As proven by this year’s Yo La Tengo Murders the Classics – an odds and sods collection of covers the band has done by request at radio shows – Yo La Tengo has a near-comprehensive understanding of rock history and a near-fearless willingness to explore it. The fuzzy swirling organ and frantic drumming of “I Should Have Known” show that the band hasn’t lost any of their affection for Nuggets-era garage rock, as does the chugging post-rockabilly stomp of bassist James McNew’s “Watch Out for Me Ronnie” that follows. More familiar is the Byrdsy jangle pop of “The Race is on Again,” with Kaplan’s 12-string electric guitar weaving pensive lassos around his and Hubley’s reassuringly cooed rejoinders.

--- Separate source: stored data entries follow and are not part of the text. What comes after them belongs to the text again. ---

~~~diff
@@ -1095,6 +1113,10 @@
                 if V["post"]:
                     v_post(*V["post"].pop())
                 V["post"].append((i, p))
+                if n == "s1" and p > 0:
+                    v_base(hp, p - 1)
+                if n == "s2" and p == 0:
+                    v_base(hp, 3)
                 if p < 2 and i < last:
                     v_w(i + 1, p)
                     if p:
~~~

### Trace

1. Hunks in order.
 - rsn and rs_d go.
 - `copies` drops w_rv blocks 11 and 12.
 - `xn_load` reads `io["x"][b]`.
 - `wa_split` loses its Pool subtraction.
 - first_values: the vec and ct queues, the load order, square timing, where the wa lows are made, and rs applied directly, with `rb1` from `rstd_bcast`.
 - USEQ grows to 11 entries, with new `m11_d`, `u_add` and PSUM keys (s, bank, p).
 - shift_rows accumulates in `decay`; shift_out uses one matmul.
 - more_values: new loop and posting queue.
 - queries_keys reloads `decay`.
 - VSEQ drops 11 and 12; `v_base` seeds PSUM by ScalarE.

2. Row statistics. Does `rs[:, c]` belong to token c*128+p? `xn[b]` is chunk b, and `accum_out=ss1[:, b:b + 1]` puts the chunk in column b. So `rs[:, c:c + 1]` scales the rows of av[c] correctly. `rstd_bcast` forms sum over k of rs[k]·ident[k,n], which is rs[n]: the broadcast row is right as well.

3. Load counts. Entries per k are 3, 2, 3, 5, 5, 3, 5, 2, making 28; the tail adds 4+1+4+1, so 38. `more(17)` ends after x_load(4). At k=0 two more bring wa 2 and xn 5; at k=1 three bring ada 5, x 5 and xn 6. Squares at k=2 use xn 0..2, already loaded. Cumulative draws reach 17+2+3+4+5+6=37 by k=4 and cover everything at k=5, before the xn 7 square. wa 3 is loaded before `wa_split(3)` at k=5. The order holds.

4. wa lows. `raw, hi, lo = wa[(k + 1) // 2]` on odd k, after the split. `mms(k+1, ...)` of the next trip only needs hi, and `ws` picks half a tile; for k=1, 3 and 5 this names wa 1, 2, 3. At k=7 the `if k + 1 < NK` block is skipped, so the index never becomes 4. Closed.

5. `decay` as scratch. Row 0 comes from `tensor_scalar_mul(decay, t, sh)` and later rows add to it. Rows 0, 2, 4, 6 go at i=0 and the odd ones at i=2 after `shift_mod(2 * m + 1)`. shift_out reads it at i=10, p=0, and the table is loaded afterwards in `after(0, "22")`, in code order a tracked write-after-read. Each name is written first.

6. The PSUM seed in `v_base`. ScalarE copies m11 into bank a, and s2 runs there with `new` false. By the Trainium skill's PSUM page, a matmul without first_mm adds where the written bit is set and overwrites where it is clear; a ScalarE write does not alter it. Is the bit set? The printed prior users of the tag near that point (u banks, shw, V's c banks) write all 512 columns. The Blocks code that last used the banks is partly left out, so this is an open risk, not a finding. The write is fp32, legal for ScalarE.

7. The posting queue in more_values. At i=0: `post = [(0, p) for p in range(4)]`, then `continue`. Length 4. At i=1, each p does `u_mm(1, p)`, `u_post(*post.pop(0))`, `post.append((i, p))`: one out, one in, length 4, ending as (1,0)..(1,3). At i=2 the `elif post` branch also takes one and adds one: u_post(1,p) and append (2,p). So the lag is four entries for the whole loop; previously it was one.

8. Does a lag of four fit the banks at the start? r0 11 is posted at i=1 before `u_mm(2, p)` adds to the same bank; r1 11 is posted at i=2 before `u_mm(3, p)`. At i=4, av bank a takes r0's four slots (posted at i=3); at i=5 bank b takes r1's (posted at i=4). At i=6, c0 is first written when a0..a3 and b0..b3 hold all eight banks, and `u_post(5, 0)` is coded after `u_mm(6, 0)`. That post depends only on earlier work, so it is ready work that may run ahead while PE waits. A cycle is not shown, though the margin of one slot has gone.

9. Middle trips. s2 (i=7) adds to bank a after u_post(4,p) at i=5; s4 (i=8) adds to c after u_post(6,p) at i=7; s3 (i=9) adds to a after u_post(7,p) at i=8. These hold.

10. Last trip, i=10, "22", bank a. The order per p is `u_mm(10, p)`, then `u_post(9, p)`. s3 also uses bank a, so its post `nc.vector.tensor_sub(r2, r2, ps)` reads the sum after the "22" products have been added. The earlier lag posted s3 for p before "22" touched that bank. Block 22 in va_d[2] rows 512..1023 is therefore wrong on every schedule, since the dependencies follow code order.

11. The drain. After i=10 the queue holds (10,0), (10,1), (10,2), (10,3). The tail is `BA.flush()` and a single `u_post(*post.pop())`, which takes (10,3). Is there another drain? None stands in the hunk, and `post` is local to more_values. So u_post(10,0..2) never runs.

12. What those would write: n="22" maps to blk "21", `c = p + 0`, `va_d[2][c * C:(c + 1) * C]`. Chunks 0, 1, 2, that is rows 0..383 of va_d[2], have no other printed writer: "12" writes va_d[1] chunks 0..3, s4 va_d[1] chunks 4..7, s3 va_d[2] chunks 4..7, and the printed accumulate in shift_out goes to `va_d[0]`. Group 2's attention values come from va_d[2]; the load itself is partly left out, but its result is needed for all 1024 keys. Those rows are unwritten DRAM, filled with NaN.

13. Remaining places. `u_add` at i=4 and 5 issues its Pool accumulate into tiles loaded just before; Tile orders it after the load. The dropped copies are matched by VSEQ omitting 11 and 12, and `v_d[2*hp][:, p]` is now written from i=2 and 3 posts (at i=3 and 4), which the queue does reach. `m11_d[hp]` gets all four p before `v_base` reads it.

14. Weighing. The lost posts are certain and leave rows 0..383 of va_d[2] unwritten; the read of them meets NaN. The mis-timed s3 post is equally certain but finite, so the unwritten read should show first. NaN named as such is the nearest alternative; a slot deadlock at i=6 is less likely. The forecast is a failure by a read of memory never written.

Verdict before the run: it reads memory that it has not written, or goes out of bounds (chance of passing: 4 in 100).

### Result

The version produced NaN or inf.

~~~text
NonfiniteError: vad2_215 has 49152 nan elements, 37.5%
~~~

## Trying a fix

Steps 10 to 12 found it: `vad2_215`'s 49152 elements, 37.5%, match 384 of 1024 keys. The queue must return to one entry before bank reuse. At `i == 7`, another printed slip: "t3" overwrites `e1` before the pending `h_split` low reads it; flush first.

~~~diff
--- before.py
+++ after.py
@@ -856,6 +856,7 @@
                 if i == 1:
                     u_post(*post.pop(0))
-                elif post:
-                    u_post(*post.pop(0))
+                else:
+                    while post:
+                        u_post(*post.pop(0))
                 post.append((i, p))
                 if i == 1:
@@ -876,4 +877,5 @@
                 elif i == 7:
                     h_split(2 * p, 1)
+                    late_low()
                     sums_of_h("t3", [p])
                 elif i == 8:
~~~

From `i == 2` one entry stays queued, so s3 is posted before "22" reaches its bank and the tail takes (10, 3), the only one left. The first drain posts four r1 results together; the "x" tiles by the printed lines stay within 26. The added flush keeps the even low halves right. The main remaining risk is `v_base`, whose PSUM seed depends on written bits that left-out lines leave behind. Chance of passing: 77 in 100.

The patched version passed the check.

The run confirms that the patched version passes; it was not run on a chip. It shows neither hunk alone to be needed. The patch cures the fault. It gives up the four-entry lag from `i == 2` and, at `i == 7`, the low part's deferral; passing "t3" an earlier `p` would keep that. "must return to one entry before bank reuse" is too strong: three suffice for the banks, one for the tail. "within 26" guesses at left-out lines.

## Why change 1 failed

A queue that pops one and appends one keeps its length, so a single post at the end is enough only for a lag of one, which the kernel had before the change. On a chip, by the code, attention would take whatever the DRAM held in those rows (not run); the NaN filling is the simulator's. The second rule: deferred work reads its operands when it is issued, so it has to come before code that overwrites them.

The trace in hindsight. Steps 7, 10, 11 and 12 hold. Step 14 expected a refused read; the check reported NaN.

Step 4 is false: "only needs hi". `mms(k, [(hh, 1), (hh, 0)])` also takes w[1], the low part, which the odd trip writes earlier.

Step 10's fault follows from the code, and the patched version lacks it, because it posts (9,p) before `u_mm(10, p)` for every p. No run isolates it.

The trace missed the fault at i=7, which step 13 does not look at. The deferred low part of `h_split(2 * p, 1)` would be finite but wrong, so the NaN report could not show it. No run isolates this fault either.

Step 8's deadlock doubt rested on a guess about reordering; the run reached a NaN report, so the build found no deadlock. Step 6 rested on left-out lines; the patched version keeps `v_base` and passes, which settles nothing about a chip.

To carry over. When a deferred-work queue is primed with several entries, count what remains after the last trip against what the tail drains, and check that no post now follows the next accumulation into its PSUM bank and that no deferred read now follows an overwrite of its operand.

Though much of the album’s character is founded on the less serious moments, it would be very wrong to assume that the album is therefore clogged with insubstantial throwaways. The burned out atmosphere and plaintively understated Hubley vocal in “I Feel Like Going Home” clearly evoke the song’s title, with bittersweet violin lines and thoughtfully probing guitar lines adding to the sense of loss and longing. Even better is the beautifully sighing “Black Flowers,” a gorgeous patchwork of bubbling strings and woodwinds that ranks among the best chamber pop songs to appear since the Left Banke retired their string section.

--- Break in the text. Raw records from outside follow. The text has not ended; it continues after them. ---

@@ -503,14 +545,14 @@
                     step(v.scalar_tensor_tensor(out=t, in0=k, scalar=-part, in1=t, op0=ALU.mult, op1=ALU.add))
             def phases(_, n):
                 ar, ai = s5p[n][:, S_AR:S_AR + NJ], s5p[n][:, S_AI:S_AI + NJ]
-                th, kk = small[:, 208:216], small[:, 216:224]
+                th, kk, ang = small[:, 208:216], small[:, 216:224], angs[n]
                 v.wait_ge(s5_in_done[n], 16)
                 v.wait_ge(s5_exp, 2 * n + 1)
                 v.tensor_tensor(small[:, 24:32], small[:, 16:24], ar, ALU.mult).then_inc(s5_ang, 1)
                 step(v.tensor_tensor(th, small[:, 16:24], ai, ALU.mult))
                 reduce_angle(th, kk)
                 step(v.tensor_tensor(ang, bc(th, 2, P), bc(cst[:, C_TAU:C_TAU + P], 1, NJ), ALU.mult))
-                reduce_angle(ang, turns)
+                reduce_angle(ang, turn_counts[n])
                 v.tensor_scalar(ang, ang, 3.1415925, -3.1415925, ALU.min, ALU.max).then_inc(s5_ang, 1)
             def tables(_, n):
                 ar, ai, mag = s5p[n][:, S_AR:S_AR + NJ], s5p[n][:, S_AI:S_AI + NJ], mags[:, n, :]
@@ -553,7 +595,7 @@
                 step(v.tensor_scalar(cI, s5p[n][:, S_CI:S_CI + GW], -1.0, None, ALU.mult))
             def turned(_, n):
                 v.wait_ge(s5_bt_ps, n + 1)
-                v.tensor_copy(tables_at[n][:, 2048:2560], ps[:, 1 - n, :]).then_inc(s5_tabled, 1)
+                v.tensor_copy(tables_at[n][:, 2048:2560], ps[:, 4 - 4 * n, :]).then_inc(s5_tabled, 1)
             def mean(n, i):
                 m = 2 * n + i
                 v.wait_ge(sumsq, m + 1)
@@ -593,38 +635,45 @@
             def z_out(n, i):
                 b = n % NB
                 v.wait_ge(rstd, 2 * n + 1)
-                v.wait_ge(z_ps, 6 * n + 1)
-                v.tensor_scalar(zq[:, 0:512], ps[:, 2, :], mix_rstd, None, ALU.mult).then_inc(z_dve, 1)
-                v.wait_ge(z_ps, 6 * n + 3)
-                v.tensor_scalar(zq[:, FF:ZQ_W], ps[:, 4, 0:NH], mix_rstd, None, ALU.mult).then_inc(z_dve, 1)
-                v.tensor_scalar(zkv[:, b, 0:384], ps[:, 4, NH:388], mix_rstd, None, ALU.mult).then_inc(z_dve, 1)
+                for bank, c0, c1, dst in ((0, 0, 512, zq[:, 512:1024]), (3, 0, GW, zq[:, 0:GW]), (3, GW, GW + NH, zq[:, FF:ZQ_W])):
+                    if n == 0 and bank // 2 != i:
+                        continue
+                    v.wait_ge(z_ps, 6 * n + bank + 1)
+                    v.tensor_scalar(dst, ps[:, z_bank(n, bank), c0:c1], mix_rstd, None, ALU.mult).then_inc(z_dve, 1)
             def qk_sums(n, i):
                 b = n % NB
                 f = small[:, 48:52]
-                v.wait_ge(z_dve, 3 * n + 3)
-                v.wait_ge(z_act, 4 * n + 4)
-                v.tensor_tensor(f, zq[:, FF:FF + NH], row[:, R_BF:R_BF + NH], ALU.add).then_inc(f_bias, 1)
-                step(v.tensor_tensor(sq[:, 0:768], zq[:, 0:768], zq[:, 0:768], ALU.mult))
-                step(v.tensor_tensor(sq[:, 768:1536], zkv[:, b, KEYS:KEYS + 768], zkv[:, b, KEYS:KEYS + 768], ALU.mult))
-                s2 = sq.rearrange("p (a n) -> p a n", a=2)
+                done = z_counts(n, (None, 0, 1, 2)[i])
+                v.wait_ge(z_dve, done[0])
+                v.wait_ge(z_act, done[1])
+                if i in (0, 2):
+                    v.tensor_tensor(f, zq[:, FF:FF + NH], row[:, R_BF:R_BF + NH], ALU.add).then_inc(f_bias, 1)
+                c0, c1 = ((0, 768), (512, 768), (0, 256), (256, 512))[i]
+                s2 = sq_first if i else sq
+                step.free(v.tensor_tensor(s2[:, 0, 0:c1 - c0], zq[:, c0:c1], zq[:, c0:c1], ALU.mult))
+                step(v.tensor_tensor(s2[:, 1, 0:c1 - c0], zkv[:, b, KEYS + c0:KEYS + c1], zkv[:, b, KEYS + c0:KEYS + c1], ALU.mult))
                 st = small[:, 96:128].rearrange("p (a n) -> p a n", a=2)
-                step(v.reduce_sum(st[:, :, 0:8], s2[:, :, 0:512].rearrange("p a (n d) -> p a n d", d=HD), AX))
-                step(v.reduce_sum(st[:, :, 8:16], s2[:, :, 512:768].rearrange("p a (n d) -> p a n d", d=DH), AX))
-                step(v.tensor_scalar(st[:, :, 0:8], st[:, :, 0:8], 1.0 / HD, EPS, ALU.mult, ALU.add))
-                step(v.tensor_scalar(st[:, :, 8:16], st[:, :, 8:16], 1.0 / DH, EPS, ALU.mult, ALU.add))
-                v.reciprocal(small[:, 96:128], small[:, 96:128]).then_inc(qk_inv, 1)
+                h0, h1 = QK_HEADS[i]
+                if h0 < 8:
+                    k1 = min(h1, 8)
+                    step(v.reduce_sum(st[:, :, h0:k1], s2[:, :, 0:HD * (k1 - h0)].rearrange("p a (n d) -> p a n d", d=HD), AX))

Given that Yo La Tengo made their reputation on their deep knowledge of the rock canon and their ability to combine a myriad of influences into a distinctly original whole, this album works as a de facto showcase of everything they’ve done well. Always an outstanding guitarist, Ira Kaplan sounds positively invigorated, snapping off some of his most antisocially scrambled riffs ever to grace a Tengo album on “Pass the Hatchet…” More than anything, this sounds like a band having fun again, settling down in the studio with no particular game plan and coming out with an album that is unified only by the sense that everything sounds like it was produced by a band that never knew what the next song was going to sound like.

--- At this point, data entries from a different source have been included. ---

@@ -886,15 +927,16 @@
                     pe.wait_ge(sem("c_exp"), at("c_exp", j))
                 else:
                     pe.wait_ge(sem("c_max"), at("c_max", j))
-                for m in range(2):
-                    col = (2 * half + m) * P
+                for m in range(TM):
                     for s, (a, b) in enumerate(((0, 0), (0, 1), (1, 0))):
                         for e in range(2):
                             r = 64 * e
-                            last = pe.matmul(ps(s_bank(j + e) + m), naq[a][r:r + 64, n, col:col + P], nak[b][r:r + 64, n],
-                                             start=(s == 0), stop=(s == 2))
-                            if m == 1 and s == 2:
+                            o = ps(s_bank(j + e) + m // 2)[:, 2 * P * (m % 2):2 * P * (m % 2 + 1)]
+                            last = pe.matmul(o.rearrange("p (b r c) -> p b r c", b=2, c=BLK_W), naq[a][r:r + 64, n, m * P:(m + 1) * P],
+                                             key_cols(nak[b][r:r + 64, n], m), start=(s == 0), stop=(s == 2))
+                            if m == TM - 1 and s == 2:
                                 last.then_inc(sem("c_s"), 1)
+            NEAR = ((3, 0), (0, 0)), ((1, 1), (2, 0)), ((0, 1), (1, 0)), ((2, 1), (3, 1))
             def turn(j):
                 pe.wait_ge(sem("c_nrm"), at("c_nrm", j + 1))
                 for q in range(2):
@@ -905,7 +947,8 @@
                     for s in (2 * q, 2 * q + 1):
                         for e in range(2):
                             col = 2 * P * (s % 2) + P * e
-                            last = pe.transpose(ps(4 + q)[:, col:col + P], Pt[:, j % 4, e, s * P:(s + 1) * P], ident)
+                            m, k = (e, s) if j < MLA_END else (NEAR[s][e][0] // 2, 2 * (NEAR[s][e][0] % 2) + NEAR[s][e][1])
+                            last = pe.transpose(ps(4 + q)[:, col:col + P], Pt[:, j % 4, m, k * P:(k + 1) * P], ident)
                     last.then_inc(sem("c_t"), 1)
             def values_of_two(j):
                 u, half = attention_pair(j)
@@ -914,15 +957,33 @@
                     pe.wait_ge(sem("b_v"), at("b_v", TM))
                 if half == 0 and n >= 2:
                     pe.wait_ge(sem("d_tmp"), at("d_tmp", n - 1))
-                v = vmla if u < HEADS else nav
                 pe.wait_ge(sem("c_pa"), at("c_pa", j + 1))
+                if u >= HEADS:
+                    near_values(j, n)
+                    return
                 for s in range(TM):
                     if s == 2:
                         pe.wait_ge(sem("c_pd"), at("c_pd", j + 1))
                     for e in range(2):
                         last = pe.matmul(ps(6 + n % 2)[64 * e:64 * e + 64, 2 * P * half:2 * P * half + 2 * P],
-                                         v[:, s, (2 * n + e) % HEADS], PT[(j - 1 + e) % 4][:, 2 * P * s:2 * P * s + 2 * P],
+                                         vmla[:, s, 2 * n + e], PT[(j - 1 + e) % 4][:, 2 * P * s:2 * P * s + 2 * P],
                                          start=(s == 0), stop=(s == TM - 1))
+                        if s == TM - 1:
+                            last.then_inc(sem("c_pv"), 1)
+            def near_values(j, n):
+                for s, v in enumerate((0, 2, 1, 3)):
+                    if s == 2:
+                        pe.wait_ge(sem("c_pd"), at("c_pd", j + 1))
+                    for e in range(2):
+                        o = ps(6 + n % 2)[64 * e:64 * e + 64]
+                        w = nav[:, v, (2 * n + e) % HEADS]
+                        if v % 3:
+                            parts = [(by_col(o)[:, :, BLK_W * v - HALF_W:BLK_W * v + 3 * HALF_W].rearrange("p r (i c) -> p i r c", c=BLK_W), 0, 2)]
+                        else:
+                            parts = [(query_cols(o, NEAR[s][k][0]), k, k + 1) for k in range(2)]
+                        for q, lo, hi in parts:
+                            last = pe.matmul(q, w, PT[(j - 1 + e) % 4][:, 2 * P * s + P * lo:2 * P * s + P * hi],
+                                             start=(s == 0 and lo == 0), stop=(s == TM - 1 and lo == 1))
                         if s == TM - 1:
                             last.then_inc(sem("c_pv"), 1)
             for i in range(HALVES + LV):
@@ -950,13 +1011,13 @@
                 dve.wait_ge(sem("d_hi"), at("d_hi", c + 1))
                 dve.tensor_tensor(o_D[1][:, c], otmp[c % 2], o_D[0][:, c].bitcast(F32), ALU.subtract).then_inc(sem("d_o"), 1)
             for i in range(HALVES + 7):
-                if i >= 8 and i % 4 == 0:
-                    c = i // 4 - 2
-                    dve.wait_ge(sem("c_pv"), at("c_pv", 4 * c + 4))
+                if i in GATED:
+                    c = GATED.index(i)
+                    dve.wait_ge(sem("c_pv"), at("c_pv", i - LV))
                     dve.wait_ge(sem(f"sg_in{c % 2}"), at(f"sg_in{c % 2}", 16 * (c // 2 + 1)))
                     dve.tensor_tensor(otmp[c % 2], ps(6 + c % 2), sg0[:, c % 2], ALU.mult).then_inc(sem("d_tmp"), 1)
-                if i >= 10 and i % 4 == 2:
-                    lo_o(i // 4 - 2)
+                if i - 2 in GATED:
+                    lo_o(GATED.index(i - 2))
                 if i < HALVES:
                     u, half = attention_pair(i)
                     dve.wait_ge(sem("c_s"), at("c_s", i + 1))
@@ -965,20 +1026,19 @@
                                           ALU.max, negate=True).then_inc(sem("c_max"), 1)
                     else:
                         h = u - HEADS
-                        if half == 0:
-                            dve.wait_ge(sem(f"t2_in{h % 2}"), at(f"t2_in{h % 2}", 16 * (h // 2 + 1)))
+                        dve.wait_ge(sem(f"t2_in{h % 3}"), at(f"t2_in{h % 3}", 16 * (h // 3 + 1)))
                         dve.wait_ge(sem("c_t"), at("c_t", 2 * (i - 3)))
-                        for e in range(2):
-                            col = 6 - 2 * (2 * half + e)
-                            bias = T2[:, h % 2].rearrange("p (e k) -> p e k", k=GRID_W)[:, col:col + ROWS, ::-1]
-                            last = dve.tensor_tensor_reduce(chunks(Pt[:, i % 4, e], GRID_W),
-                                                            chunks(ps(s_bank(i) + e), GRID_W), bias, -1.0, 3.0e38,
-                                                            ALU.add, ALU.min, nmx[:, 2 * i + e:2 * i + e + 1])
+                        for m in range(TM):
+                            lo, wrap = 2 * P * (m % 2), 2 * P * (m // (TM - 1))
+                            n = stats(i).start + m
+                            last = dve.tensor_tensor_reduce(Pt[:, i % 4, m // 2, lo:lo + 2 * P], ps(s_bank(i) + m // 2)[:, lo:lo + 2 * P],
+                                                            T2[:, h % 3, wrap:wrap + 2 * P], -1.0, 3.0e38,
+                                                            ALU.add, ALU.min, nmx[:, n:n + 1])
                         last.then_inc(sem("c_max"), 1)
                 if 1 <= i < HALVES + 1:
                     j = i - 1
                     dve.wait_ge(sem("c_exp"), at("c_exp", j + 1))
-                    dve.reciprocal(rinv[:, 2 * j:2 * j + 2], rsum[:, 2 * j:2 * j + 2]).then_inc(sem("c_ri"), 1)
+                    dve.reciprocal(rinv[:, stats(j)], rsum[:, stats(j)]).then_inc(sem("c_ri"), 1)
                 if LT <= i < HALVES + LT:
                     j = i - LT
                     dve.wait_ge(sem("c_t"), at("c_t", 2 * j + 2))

All in all, I’m Not Afraid of You is nothing new, even for Yo La Tengo, but for a band that has donned nearly every stylistic shade at one time or another, the only thing that remained for them was to wear them all at once. All of the eclectic shape-shifting does leave the album without a clear conceptual center, and it’s unlikely to ever eclipse their more definitively focused efforts. What is likely is that it will emerge as one of their most loved lesser works, the album that you reach for when you’re on a road trip and want to hear one band play their own private mix tape for you.

Sound
Ranging from crisply textured arrangements of strings and horns to hazy layers of guitar and organ distortion, the album’s 15 tracks are appropriately and consistently produced. Ultimately, little has changed about the way their albums have been produced over the last 15 years, and they’ve never made the transition to glossy hi-fidelity. As usual, the band opts for reverb and wall-of-sound unison over meticulous precision or polish. As always, it suits them perfectly.